1. Use the Decision tree method (Classify Tab, "trees" folder, J48) to analyze the iris data (iris.arff can be found in Weka's Data folder or in Blackboard under Resources):

Give a brief description of the Decision Tree model

Discuss what you learned about the Iris dataset from the J48 classifier.

How did Decision tree method perform? (We will cover the evaluation techniques in more details later in the class. You can choose any of the available options for not. However, please specify what option you chose: training data set, cross-validation or % split was used).

How did Decision tree method provide you with the insight into your data set/rules/patterns and why?

2. Data preparation is an essential step in data mining. How the training data set is presented to a method can drastically affect the produced model's performance. Use the J48 Decision tree-learning scheme to analyze weather.numeric.arff and weather.nominal.arff (the data sets come with the Weka installation in Weka/data folder) data set. Make predictions for the 'temperature' attribute for both data sets.

Try to use J48 on weather.numeric.arff with no modifications to the dataset. Did you get an error? The method only performs on nominal class data - use the DiscretizeFilter (Unsupervised-Attribute- Discretize) filter, in the preprocess tab, before applying the learning method. Be sure to note how you discretized the dataset and take a moment to consider why you made the choice? Did you discretize all the attributes? How many bins did you discretize each attribute into?

Analyze the output of the model that learned the discretized attribute 'temperature'? What was the performance, can you improve it? What did the model tell you about the data? (Hint: you can modify the number of bins in the discretize filter in an attempt to improve the model performance or mimic the nominal dataset)

Analyze the output of the model that learned the nominal attribute 'temperature'? What was the performance, can you improve it? What did the model tell you about the data? How do the results differ from the model produced on the discretized version of the same attribute?

3. Use the J48 Decision tree learning scheme to analyze the bolts data (bolts.arff without the TIME attribute). The dataset describes the time needed by a machine to produce and count 20 bolts. (More details can be found in the file containing the dataset, you can open the file using a file editor to read the comments)
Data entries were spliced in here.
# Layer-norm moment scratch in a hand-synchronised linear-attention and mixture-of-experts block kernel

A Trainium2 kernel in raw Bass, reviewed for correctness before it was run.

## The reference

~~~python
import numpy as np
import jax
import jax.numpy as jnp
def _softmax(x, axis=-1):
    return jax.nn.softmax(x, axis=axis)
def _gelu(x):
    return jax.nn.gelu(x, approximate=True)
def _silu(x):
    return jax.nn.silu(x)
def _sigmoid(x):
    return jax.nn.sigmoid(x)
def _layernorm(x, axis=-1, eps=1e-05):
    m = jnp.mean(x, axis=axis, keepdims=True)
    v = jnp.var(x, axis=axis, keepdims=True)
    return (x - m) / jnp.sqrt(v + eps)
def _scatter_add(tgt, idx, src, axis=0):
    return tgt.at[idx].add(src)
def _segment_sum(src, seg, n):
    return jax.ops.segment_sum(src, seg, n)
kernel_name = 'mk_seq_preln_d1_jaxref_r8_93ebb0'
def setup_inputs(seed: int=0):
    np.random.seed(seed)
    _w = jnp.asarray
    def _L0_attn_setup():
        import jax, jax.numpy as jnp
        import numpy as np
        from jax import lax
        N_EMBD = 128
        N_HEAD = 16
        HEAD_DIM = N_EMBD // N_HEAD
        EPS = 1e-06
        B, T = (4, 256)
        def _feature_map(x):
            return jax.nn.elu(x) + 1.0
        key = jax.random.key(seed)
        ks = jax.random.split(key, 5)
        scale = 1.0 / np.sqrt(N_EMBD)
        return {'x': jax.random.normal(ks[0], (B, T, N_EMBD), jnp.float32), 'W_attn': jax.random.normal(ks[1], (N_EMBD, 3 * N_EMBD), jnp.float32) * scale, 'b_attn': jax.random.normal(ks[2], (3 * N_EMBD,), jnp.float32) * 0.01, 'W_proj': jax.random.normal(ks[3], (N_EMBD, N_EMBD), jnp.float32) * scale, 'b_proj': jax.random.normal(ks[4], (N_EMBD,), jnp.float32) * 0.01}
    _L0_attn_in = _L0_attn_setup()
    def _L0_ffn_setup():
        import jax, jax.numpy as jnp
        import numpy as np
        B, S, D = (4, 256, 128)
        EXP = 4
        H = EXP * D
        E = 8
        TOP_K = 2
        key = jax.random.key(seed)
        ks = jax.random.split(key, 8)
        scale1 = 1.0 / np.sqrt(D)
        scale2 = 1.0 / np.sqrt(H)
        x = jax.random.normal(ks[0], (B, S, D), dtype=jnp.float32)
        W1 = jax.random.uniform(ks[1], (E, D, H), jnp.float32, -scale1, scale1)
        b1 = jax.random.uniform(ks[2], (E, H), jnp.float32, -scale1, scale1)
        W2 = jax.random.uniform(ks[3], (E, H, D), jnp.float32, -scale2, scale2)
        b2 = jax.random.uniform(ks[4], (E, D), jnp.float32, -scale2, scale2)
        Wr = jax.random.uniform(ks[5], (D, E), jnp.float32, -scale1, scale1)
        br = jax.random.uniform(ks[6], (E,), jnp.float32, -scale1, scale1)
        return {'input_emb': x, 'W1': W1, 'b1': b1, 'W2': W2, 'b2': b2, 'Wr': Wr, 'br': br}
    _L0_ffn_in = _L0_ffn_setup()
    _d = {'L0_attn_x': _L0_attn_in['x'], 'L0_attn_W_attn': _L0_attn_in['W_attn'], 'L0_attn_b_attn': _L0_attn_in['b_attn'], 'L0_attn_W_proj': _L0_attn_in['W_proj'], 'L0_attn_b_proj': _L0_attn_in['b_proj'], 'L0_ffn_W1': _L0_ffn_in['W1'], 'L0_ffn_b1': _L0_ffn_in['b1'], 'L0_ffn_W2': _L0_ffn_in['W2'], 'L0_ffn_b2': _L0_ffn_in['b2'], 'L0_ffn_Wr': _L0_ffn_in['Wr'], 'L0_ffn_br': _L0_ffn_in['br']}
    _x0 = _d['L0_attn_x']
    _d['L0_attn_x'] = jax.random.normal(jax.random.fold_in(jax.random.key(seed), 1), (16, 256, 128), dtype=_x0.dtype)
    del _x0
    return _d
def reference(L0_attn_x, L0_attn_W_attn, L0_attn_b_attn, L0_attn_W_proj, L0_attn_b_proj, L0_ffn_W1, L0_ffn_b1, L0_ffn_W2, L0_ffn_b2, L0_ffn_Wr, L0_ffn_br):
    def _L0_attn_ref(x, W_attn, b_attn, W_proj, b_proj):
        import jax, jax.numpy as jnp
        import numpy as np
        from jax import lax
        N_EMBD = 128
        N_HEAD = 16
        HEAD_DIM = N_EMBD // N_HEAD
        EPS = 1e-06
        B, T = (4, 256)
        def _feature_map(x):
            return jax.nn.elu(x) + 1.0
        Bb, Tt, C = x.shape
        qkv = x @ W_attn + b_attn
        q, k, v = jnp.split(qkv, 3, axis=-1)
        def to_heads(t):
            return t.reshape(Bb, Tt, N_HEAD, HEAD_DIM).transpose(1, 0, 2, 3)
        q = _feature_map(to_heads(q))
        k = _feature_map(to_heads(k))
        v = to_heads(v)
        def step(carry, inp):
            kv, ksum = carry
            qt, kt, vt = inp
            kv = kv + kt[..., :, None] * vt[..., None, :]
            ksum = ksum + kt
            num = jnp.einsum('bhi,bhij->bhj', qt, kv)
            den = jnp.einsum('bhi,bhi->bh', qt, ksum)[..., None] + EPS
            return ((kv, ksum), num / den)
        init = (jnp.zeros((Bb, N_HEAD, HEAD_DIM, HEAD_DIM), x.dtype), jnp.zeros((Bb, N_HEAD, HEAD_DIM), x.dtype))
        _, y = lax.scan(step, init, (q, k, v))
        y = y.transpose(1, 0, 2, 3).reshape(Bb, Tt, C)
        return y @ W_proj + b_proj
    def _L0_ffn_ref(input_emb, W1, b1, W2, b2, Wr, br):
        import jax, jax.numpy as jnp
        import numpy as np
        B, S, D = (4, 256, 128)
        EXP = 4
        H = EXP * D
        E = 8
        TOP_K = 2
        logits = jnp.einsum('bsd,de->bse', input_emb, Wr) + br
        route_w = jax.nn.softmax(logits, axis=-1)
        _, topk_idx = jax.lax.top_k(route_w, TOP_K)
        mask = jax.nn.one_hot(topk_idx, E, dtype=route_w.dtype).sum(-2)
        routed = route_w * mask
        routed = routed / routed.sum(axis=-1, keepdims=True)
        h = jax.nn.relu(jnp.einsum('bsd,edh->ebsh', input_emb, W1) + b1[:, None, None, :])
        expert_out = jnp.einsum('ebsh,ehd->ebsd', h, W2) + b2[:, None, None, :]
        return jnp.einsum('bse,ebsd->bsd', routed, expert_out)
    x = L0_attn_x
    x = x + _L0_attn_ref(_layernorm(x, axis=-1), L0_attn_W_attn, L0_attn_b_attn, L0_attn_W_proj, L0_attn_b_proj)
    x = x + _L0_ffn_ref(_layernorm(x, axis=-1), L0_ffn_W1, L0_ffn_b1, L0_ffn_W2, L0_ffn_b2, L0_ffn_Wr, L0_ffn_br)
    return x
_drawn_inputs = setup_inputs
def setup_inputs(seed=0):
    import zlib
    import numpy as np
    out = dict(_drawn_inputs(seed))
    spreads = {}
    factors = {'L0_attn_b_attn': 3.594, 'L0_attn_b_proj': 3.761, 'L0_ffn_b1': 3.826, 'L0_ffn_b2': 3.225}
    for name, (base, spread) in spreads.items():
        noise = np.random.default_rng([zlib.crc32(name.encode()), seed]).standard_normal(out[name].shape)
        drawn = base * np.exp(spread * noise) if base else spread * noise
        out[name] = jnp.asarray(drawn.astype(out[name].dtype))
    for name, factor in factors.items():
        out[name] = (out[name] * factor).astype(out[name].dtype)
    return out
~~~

Why should you ignore the TIME attribute?

Analyze the model produced. What adjustments (if you were to make any) would have the greatest effect on the time to count 20 bolts (attribute: T20Bolt) (i.e. what is the most important/selective attribute/value pair in the tree)?

According to the classifier, how would you adjust the machine (the other attributes) to get the shortest time to count 20 bolts?

Need Assignment 1 and the ONLY the question number 2 in assignment 2.

Attachment:- Fundamentals of Data Mining Assignment Files.rar

Reference no: EM132528571

Questions Cloud

What investment will recommend to classmates : What investment will you recommend to your classmates? Give a brief explanation of your recommendation to motivate them to buy the said investment.
Develop a database prototype assignment : Develop a Database Prototype Assignment Help and Solution - Create a query that displays the list of clubs that provide kids playroom as one of their facilities
Which statement is true for keco company : Keco actually used 1.9 pounds per unit of product. The actual cost of this material was $6.25 per pound. Based on information alone which statement is true?
What the unadjusted cost of goods sold for may is : The unadjusted cost of goods sold (the cost of goods sold BEFORE adjustment for any underapplied or overapplied overhead) for May is closest to
Describe how hierarchical clustering methods works : Describe how hierarchical clustering methods works. Describe the Association learning method. How are the frequent item sets created in an efficient way
Company applies the profitability index decision rule : The Bosa Corporation is trying to choose between the following two mutually exclusive design projects:
How do exactly breakdown cost into variable and fixed cost : How do we exactly breakdown cost into variable and fixed cost? What are the risks and ramifications of the breakdown between fixed and variable cost
How will the calculation of the break-even point change : How will the calculation of the break-even point change (if at all) if the relative percentages of the products in the mix change from 60% to 40%?
Explain why we can consider entrenchment index : Explain why we can consider Entrenchment index as a proxy for corporate goverance.

Reviews

Write a Review

Advanced Statistics Questions & Answers

  Relationship between speed, flow and geometry

Write a project proposal on relationship between speed, flow and geometry on single carriageway roads.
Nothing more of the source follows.